SDS-PAGE and western blotting

Total protein was extracted from snap-frozen seedlings into 80 µL of extraction buffer (50 mM Tris-Cl [pH 7.5], 50 mM dithiothreitol, 4% [w/v] SDS, 10% [v/v] glycerol) using a 5 mm stainless steel bead and ball mill (20 Hz for 3 min). Samples were centrifuged briefly, incubated at 95 °C for 10 min, and centrifuged at 12,000 × g for 8 min to precipitate insoluble material.

Five (for WRKY33-flag) or 15 µL (for WRKY33-myc) of extract was loaded onto a 10% SDS-PAGE gel and the separated proteins were transferred to PVDF membrane (Millipore, Billerica, MA), stained with Ponceau S for labeling of total protein, and probed with either FLAG M2 (Sigma-Aldrich, cat# F1804) or c-Myc 9E10 (Santa Cruz Biotechnology, cat# sc-40) antibodies diluted 1:1000 or 1:750, respectively, in 1× PBS containing 5% (w/v) non-fat milk.

Comparative genomics

All phylogenetic species trees were adapted from published data74,75. To generate phylogenetic maximum likelihood (ML) trees, sequences were aligned using MUSCLE in MEGA776 and the JTT model (for CYP82C and LINE alignments) or Tamura-Nei model (for the EPCOT3 alignment). Sequences for all genes with the description “non-LTR retrotransposon family (LINE)” (n = 263) were batch-downloaded from TAIR (https://arabidopsis.org). Of these, sequences containing intact reverse-transcriptase domains (PGPDG, LIPK, FRPISL, or FADD sequences; n = 126) were used for subsequent phylogenetic analysis (Supplementary Notes 1 and 2). Gaps were removed from the CYP82C alignment, leaving a total of 480 codons. Information on genomes used for synteny analysis is shown in Supplementary Table 8.

Selection estimates based on nonsynonymous-to-synonymous substitution ratios were calculated from the CYP82C ML tree. A Newick tree file was generated from this ML tree (Supplementary Fig. 4b and Supplementary Data 1) and for Branch site models, branches were pre-defined. CodeML analysis in PAML77 was then conducted with the following modified parameters: ncatG = 8, CodonFreq = 3. The M0 test was performed with model = 0 and NSsites = 0. The M1a-null test was performed with model = 0 and NSsites = 1. A more stringent null test (fixed omega) was performed for each Branch site model to be tested (model = 2 and NSsites = 2), where omega was fixed to 1. Branch site models were then tested with unfixed omega.

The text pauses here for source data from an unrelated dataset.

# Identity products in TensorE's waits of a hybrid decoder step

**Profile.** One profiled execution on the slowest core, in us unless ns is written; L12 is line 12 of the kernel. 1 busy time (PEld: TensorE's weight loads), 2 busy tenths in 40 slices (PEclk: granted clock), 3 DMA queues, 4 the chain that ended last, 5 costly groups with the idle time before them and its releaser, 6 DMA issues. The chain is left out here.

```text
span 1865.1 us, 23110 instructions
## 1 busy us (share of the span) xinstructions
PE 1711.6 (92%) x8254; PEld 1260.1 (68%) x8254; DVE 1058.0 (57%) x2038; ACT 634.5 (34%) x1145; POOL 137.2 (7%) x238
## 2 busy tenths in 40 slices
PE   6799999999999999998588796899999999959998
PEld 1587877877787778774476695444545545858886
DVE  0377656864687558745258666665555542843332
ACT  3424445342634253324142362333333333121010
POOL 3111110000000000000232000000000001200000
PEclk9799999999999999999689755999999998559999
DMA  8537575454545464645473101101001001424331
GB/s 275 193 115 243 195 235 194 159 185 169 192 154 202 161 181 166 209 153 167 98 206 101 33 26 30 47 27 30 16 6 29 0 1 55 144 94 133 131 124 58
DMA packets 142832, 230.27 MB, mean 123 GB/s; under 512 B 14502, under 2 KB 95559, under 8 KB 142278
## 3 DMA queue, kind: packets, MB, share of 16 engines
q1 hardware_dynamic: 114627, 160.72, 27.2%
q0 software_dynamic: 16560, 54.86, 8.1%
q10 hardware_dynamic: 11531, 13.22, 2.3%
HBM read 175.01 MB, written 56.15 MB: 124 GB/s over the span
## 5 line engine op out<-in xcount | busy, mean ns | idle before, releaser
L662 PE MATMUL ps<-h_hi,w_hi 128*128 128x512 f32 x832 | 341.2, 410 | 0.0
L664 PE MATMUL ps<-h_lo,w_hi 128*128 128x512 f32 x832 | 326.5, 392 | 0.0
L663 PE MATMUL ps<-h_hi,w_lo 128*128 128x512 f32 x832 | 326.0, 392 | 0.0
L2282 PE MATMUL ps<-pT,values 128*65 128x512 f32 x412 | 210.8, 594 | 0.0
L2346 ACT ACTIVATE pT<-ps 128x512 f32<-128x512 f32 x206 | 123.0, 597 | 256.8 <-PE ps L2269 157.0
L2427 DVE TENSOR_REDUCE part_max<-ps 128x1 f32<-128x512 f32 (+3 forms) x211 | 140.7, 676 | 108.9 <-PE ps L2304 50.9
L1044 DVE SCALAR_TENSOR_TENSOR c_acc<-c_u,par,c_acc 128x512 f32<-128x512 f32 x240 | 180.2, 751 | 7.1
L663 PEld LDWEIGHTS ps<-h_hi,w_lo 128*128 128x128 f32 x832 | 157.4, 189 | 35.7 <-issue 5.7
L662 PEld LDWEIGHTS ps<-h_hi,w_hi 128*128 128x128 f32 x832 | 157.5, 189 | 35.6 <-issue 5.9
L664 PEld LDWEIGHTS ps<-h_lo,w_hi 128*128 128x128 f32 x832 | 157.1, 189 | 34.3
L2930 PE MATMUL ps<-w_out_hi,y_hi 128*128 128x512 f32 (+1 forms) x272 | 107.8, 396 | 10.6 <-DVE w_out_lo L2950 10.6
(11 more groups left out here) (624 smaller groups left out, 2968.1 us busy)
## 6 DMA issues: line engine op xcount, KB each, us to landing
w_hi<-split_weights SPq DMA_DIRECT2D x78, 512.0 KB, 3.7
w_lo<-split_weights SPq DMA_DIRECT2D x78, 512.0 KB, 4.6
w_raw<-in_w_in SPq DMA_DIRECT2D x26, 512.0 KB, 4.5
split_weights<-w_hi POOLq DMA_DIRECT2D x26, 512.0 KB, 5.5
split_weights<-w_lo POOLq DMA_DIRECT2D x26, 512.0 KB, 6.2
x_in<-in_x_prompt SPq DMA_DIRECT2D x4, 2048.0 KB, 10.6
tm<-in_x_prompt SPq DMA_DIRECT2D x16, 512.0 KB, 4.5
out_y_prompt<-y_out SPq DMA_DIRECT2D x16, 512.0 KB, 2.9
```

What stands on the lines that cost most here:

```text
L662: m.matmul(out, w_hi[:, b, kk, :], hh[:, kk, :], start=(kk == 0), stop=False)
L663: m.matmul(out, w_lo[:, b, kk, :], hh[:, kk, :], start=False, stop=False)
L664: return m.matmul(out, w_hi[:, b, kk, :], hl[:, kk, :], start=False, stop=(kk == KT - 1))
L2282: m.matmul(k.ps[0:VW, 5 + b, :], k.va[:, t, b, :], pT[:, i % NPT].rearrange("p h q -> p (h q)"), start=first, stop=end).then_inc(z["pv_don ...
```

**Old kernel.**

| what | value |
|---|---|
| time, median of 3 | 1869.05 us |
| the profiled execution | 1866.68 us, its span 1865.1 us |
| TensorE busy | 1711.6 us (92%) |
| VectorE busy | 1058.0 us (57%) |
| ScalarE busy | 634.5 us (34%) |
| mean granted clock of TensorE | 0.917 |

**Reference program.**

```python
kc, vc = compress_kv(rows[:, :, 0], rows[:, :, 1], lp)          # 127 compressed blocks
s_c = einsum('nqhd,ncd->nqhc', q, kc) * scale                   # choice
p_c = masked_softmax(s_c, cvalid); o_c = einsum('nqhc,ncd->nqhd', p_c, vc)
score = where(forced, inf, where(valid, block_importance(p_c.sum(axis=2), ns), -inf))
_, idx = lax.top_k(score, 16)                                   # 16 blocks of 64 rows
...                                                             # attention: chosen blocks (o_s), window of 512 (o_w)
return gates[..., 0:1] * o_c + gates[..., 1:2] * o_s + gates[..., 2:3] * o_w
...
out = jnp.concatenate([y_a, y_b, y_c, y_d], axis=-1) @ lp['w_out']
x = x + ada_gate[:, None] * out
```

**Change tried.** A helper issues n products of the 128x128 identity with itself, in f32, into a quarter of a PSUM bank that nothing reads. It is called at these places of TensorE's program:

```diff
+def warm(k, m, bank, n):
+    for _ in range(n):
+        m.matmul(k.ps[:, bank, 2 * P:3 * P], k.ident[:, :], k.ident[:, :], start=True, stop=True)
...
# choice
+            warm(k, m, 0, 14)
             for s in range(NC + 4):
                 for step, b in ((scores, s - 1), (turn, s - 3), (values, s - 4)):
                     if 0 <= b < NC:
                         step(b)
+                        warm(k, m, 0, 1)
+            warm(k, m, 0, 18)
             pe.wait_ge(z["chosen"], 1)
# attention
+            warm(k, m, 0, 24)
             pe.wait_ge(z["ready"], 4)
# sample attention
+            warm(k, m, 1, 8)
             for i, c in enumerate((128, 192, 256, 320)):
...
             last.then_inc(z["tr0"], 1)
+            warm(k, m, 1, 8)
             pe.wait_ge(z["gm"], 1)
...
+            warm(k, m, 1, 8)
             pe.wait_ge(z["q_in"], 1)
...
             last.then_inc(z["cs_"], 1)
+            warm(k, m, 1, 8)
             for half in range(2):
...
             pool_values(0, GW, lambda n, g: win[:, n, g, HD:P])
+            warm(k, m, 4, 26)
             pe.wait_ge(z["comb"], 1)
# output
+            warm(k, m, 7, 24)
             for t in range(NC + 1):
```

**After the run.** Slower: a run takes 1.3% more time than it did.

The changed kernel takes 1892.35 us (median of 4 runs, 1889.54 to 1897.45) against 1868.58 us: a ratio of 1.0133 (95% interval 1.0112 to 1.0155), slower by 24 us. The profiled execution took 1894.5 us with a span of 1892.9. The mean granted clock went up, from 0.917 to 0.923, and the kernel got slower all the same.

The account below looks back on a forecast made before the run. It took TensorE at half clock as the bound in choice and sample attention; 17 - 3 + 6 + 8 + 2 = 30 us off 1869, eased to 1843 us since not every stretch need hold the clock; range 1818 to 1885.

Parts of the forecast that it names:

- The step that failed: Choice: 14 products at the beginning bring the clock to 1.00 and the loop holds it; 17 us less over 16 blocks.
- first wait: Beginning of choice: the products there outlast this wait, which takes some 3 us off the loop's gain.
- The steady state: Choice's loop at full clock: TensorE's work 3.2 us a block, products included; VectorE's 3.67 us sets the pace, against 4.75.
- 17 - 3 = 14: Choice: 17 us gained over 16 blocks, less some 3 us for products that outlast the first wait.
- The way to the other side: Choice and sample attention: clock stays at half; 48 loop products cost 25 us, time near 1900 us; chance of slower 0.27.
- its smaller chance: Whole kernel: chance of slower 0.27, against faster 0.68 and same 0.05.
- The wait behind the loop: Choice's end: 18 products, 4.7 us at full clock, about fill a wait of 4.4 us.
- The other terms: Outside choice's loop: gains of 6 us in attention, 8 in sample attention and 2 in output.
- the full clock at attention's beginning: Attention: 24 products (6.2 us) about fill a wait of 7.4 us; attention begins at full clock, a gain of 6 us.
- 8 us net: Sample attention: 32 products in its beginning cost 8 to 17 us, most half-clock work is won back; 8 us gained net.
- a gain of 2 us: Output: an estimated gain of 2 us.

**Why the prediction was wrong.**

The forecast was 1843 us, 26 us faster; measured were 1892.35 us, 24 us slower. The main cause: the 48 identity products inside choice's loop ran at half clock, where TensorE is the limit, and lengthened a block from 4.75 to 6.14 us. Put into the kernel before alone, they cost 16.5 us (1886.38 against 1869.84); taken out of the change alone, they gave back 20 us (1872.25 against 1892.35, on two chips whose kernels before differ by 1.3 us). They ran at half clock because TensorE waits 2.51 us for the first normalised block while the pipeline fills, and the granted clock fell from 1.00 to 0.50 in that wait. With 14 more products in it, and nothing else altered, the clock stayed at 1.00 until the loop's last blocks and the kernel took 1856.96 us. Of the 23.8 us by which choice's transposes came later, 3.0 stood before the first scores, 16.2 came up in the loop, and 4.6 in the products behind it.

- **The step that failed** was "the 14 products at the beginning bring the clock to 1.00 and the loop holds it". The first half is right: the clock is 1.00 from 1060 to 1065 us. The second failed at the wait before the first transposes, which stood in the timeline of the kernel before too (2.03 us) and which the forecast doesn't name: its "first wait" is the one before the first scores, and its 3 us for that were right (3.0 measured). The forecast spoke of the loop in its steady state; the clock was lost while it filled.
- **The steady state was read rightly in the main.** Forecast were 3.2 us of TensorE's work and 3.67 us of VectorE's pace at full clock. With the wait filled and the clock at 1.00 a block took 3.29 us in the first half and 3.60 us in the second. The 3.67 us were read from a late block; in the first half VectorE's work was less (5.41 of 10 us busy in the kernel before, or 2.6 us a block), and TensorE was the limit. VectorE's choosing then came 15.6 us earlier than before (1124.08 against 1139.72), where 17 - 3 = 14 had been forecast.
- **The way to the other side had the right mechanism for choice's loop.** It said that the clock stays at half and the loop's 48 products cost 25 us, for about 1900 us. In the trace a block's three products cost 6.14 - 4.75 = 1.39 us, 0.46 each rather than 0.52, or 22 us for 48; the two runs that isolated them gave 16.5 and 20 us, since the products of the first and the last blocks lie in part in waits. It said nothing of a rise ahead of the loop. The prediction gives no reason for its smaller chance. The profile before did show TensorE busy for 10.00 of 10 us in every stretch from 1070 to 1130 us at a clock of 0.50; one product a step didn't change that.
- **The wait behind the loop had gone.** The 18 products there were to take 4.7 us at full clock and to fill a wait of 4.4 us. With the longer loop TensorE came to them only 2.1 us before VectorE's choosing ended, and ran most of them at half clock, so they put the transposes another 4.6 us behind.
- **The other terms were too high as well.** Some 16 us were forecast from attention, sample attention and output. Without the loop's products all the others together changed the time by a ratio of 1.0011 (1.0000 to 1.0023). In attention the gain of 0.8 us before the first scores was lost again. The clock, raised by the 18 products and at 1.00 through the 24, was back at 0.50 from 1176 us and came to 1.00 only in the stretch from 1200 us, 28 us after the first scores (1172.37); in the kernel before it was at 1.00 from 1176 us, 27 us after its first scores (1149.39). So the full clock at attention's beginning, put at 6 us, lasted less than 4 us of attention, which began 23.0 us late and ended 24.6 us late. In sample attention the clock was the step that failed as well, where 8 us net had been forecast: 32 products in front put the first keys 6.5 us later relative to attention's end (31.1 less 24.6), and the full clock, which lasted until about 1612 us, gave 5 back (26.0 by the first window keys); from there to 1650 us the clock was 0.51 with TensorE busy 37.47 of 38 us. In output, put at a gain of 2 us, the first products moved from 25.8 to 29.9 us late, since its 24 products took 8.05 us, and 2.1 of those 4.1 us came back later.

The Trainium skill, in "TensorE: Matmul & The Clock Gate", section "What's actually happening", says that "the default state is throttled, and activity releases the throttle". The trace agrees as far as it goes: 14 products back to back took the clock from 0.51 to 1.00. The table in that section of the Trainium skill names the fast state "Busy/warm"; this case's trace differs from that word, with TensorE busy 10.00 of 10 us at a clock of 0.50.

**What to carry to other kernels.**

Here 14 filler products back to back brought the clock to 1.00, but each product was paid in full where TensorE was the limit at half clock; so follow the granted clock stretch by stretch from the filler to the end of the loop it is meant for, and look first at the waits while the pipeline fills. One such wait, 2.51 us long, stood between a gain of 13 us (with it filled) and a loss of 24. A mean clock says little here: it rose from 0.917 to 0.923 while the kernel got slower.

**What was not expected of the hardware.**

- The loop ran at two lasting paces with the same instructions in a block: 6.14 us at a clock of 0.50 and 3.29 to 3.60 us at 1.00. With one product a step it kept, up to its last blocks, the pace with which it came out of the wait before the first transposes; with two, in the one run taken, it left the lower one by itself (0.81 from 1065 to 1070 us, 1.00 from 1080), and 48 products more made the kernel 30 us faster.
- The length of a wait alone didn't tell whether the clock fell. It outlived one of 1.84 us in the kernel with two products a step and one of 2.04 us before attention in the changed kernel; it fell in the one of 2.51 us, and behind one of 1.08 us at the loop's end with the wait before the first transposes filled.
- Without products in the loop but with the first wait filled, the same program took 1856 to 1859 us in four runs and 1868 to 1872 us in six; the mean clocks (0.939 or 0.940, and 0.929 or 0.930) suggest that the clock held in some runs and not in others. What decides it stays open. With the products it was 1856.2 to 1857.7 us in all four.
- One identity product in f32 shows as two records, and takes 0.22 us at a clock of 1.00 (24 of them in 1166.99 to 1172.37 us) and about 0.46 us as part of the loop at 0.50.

Likelihood ratio tests were performed by comparing critical values and degrees of freedom between each unfixed Branch site test and either the M1a test or the corresponding fixed-omega test. Pre-defined branches with P-values < 0.05 for both tests were regarded as under positive selection (Supplementary Data 1).

Bioinformatics

Epigenetics data were obtained from published work55,56. Percent identity matrices were constructed from Clustal Omega Multiple Sequence Alignments (https://www.ebi.ac.uk/Tools/msa/clustalo/). Promoter alignment plots were generated using mVISTA (http://genome.lbl.gov/vista/mvista/submit.shtml)78.

Reporting Summary

Further information on research design is available in the Nature Research Reporting Summary linked to this article.